To do:
Once you reach the line containing "- the sum on" in the data below, restate each line word for word up to and including the one containing "- Issues: ScalarE: 25".

Data shown:
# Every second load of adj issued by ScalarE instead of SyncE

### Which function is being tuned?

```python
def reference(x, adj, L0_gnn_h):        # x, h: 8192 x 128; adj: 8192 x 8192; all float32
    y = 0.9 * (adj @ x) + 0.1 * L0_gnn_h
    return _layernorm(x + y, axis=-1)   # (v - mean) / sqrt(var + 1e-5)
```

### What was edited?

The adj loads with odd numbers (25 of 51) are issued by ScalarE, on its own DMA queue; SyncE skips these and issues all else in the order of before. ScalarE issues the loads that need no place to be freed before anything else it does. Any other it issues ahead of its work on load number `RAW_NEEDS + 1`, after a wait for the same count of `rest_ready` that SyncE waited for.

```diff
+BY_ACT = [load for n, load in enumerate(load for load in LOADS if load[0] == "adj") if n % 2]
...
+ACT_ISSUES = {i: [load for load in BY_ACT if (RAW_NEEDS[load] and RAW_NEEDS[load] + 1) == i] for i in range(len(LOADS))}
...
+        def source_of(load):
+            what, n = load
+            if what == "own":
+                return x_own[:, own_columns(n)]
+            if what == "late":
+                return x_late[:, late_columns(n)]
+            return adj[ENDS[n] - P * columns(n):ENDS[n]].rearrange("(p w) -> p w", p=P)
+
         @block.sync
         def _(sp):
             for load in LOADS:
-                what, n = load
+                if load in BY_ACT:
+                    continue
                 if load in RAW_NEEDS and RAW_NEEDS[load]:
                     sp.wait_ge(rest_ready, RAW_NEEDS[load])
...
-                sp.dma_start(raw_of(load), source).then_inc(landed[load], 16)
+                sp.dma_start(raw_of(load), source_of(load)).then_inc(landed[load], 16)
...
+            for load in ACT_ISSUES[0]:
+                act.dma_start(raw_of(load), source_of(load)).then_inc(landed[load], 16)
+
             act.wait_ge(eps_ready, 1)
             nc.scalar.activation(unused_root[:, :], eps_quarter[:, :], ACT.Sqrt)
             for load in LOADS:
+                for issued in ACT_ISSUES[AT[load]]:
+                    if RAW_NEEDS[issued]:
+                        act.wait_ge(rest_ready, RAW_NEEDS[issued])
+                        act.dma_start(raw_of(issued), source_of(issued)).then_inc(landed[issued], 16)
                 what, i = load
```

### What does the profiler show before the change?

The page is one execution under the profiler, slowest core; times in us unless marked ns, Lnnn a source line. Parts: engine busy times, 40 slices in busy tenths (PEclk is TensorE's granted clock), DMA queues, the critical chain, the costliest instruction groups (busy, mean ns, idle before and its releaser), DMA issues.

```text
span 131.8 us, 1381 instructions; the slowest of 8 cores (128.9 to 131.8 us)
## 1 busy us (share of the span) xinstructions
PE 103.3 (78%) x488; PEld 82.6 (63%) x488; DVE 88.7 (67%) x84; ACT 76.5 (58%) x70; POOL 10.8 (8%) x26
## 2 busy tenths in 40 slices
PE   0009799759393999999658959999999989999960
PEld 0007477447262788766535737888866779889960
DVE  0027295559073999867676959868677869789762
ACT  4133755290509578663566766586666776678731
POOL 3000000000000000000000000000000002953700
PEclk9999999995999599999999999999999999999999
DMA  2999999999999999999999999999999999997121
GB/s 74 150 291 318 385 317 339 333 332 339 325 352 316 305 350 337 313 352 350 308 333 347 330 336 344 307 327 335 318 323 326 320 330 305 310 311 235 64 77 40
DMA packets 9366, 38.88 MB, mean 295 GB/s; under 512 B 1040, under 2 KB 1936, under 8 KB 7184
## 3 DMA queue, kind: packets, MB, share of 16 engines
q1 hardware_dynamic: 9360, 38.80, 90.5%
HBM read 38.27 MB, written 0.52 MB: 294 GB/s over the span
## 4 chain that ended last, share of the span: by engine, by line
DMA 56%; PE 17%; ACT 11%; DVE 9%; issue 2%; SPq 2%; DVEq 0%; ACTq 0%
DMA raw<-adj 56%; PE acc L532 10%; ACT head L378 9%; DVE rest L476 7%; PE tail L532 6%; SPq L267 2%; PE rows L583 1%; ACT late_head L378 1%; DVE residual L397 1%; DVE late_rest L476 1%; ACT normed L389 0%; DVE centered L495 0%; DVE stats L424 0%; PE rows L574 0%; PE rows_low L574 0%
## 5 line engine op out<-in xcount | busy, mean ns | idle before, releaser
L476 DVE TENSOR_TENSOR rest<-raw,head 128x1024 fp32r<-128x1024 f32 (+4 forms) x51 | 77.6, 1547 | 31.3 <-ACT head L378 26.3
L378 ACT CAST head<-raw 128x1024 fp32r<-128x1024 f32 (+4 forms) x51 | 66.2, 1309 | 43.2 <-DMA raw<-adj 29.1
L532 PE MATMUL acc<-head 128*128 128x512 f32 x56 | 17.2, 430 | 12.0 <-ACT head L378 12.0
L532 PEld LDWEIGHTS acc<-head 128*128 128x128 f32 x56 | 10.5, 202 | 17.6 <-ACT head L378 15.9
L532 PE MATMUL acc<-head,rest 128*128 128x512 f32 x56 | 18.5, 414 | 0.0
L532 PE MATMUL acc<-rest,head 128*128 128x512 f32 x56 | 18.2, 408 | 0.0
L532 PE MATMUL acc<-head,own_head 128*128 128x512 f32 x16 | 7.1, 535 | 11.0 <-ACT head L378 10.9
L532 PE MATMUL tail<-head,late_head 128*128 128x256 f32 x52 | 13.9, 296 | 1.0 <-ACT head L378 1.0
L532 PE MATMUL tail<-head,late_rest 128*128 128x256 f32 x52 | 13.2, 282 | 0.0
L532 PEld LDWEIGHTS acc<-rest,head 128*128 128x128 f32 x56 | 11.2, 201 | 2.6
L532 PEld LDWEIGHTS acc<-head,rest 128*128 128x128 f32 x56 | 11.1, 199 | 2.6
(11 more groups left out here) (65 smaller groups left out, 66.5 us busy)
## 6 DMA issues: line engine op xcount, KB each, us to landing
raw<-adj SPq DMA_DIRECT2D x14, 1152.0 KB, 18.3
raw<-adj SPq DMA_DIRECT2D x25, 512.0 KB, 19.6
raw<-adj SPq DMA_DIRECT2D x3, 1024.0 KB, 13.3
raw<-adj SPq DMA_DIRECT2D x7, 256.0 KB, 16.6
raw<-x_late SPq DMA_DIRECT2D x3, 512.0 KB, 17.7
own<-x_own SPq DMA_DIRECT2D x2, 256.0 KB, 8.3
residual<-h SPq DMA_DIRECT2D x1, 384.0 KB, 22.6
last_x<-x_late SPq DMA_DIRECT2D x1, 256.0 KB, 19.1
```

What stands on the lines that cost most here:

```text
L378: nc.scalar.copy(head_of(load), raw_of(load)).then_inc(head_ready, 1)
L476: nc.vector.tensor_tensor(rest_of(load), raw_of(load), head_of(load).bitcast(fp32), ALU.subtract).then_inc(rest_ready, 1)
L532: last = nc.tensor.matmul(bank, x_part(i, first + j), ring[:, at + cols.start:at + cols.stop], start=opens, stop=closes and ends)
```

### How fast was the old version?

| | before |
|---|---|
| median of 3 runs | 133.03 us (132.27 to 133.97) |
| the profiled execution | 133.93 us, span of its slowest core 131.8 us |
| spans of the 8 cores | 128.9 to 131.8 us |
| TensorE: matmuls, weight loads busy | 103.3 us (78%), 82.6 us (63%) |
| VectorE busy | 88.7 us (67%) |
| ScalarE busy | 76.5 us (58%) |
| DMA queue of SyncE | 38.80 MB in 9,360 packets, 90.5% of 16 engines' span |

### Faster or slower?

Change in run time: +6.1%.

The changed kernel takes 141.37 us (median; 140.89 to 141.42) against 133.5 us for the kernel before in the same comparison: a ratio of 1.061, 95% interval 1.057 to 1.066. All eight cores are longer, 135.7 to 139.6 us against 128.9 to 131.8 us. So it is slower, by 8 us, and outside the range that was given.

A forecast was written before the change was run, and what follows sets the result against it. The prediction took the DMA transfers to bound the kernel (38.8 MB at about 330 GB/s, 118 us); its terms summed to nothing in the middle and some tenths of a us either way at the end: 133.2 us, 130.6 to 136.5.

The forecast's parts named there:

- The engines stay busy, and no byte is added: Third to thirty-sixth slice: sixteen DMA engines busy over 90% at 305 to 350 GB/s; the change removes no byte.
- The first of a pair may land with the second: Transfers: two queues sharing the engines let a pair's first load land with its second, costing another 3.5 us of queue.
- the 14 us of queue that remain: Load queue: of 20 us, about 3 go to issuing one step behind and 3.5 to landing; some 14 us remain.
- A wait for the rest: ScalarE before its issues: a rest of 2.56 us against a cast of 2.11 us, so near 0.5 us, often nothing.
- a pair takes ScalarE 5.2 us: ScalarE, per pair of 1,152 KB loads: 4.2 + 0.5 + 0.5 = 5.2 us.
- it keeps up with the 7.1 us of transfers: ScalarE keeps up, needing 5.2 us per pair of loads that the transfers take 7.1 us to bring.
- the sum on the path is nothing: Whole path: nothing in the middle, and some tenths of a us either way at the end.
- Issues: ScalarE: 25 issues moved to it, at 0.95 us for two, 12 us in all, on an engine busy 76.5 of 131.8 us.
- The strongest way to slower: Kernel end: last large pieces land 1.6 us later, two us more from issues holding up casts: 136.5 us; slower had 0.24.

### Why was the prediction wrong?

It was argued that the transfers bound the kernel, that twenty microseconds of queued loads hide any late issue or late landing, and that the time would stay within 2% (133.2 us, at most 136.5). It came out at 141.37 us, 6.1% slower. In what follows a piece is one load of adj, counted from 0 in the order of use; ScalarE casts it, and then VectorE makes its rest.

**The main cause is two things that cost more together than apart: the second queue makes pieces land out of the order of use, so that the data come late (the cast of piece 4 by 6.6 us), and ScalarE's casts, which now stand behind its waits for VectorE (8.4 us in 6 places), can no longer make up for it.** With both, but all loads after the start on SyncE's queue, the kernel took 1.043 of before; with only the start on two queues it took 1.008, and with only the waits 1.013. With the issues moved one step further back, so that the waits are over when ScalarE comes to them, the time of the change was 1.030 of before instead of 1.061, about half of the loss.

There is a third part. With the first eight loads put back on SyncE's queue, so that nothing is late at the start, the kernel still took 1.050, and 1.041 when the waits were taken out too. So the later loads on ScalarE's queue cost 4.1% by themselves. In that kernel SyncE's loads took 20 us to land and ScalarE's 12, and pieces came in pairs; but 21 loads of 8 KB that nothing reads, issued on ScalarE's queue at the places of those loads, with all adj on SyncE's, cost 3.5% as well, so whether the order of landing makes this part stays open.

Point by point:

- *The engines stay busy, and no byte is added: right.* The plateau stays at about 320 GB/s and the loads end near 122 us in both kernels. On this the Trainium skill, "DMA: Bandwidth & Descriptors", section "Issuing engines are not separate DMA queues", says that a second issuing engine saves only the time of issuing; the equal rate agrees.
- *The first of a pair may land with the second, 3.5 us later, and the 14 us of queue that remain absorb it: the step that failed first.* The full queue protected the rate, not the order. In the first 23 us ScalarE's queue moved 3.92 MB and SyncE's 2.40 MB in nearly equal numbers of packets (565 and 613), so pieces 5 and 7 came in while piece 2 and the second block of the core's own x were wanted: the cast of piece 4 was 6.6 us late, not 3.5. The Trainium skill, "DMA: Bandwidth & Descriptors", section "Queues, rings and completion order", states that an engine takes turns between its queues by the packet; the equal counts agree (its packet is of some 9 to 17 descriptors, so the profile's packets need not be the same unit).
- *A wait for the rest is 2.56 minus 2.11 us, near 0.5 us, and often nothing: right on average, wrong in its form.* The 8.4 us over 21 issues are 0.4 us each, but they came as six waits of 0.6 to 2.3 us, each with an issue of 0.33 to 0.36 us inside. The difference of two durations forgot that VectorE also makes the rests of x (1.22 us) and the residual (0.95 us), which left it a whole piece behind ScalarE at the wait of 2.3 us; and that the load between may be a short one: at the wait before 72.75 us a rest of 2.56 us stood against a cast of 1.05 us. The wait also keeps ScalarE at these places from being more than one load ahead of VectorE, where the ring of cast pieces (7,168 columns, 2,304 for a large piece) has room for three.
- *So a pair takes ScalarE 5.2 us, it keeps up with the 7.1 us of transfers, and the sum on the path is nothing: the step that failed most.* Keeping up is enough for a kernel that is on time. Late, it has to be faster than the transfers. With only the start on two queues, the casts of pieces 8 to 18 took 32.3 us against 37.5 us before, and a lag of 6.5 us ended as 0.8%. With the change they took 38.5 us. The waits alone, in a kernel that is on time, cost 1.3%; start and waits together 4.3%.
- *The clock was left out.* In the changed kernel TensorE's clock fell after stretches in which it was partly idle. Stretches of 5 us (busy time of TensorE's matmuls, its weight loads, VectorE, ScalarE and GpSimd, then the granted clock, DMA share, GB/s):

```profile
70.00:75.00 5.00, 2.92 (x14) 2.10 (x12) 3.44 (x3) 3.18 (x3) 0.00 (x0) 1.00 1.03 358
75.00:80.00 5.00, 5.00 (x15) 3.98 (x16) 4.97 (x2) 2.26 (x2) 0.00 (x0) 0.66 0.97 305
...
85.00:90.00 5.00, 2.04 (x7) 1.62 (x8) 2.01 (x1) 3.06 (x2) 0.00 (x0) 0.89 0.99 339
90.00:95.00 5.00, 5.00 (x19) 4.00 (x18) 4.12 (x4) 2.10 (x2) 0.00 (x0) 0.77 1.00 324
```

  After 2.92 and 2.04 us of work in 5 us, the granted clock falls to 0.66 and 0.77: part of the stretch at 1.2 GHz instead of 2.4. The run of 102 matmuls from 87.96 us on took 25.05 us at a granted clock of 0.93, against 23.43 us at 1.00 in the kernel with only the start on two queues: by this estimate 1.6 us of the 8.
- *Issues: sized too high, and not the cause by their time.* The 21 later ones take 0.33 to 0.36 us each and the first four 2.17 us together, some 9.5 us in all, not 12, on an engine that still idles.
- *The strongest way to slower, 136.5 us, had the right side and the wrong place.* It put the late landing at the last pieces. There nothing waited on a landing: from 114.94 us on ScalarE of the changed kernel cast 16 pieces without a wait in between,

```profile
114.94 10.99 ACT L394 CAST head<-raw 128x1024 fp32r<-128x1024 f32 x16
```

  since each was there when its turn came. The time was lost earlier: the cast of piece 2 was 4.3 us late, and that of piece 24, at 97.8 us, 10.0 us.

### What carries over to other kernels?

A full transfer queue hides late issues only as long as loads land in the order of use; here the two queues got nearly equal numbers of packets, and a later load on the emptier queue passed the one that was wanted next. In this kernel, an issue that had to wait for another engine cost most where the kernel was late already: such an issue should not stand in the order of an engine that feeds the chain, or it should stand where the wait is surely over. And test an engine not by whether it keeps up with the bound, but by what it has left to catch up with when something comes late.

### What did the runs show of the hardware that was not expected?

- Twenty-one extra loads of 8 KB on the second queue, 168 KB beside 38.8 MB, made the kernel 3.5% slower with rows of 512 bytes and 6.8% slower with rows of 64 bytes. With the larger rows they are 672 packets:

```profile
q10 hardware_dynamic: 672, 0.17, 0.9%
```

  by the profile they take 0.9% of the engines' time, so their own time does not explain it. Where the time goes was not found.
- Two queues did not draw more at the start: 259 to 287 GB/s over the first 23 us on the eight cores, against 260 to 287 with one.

Task result:
- the sum on the path is nothing: Whole path: nothing in the middle, and some tenths of a us either way at the end.
- Issues: ScalarE: 25 issues moved to it, at 0.95 us for two, 12 us in all, on an engine busy 76.5 of 131.8 us.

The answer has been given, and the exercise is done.